University of Oxford, Oxford, United Kingdom.
MRC Harwell Institute, Harwell, United Kingdom.
PLoS Biol. 2022 Aug 9;20(8):e3001723. doi: 10.1371/journal.pbio.3001723. eCollection 2022 Aug.
The function of the majority of genes in the human and mouse genomes is unknown. Investigating and illuminating this dark genome is a major challenge for the biomedical sciences. The International Mouse Phenotyping Consortium (IMPC) is addressing this through the generation and broad-based phenotyping of a knockout (KO) mouse line for every protein-coding gene, producing a multidimensional data set that underlies a genome-wide annotation map from genes to phenotypes. Here, we develop a multivariate (MV) statistical approach and apply it to IMPC data comprising 148 phenotypes measured across 4,548 KO lines. There are 4,256 (1.4% of 302,997 observed data measurements) hits called by the univariate (UV) model analysing each phenotype separately, compared to 31,843 (10.5%) hits in the observed data results of the MV model, corresponding to an estimated 7.5-fold increase in power of the MV model relative to the UV model. One key property of the data set is its 55.0% rate of missingness, resulting from quality control filters and incomplete measurement of some KO lines. This raises the question of whether it is possible to infer perturbations at phenotype-gene pairs at which data are not available, i.e., to infer some in vivo effects using statistical analysis rather than experimentation. We demonstrate that, even at missing phenotypes, the MV model can detect perturbations with power comparable to the single-phenotype analysis, thereby filling in the complete gene-phenotype map with good sensitivity. A factor analysis of the MV model's fitted covariance structure identifies 20 clusters of phenotypes, with each cluster tending to be perturbed collectively. These factors cumulatively explain 75% of the KO-induced variation in the data and facilitate biological interpretation of perturbations. We also demonstrate that the MV approach strengthens the correspondence between IMPC phenotypes and existing gene annotation databases. Analysis of a subset of KO lines measured in replicate across multiple laboratories confirms that the MV model increases power with high replicability.
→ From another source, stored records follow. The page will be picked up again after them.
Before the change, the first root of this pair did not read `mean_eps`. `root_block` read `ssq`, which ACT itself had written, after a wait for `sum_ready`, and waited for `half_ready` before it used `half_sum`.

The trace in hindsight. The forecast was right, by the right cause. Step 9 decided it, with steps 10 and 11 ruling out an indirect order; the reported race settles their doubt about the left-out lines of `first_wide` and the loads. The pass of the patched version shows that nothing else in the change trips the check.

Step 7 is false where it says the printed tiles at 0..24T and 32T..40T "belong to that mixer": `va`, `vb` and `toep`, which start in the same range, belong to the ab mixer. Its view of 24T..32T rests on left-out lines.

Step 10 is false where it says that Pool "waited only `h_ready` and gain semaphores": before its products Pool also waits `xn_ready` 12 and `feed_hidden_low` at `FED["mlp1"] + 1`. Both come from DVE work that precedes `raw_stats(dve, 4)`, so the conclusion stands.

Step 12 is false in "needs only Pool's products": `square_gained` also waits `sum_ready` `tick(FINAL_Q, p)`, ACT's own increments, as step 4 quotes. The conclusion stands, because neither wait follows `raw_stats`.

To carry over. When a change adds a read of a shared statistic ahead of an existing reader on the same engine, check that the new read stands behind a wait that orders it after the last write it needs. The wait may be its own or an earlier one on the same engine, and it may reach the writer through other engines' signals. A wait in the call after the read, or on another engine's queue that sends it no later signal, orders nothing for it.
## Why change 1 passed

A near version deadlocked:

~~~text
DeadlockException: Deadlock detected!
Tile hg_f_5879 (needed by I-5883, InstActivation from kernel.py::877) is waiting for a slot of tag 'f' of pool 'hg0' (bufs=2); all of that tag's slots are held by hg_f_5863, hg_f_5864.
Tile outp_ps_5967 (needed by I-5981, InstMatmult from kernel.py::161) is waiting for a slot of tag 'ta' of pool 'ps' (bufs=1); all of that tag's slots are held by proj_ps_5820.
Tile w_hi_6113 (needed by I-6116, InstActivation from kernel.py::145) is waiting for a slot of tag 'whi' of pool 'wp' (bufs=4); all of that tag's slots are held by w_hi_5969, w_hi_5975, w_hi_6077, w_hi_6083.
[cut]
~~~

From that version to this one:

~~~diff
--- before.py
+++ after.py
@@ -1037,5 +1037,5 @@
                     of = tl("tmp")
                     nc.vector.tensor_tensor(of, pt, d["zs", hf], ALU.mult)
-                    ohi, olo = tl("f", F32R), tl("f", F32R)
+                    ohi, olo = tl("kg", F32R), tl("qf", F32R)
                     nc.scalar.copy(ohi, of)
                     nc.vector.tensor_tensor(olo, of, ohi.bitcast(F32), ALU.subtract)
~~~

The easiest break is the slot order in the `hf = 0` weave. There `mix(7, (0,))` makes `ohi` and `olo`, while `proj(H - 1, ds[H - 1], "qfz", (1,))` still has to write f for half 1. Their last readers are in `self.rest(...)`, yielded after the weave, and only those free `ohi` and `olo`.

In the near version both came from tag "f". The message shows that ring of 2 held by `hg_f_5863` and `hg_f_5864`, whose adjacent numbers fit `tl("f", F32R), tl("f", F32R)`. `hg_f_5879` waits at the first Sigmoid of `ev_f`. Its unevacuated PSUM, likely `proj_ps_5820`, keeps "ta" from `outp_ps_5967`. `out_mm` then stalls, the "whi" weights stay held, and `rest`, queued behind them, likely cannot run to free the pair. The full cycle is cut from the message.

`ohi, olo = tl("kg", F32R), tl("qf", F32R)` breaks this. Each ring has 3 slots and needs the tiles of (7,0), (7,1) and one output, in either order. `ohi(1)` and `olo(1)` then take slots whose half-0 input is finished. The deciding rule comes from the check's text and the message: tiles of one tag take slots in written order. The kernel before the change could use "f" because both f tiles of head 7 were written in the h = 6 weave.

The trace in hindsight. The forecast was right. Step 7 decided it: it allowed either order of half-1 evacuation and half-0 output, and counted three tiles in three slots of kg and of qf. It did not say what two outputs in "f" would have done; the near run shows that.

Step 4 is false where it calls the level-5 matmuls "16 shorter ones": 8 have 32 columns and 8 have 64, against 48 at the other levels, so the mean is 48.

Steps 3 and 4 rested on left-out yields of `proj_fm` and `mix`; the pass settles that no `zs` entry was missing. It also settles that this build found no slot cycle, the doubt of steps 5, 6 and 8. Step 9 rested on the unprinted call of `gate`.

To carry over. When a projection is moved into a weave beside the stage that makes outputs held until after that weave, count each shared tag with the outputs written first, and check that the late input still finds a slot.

人类和小鼠基因组中大多数基因的功能未知。探索和阐明这个“暗基因组”是生物医学科学面临的一个重大挑战。国际小鼠表型分析联盟(IMPC)正在通过生成和广泛表型分析每个编码蛋白基因的 KO 小鼠系来应对这一挑战,从而产生一个多维数据集,该数据集是从基因到表型的全基因组注释图谱的基础。在这里,我们开发了一种多变量(MV)统计方法,并将其应用于 IMPC 数据,这些数据包括在 4548 条 KO 系中测量的 148 种表型。有 4256 个(302997 个观察数据测量值的 1.4%)通过分别分析每种表型的单变量(UV)模型调用的命中,而 MV 模型的观察数据结果中有 31843 个(10.5%)命中,这对应于 MV 模型相对于 UV 模型的功率估计增加了 7.5 倍。数据集的一个关键特性是其 55.0%的缺失率,这是由于质量控制过滤器和某些 KO 系的不完全测量造成的。这就提出了一个问题,即是否有可能推断出数据不可用的表型-基因对中的扰动,也就是说,使用统计分析而不是实验来推断一些体内效应。我们证明,即使在缺失表型的情况下,MV 模型也可以以与单表型分析相当的功率检测到扰动,从而以良好的灵敏度填补完整的基因-表型图谱。MV 模型拟合协方差结构的因子分析确定了 20 个表型簇,每个簇倾向于集体受到干扰。这些因子累计解释了数据中 75%的 KO 诱导变异,并有助于对扰动进行生物学解释。我们还证明,MV 方法增强了 IMPC 表型与现有基因注释数据库之间的对应关系。在多个实验室中重复测量的 KO 系子集的分析证实,MV 模型的功率随着可重复性的提高而增加。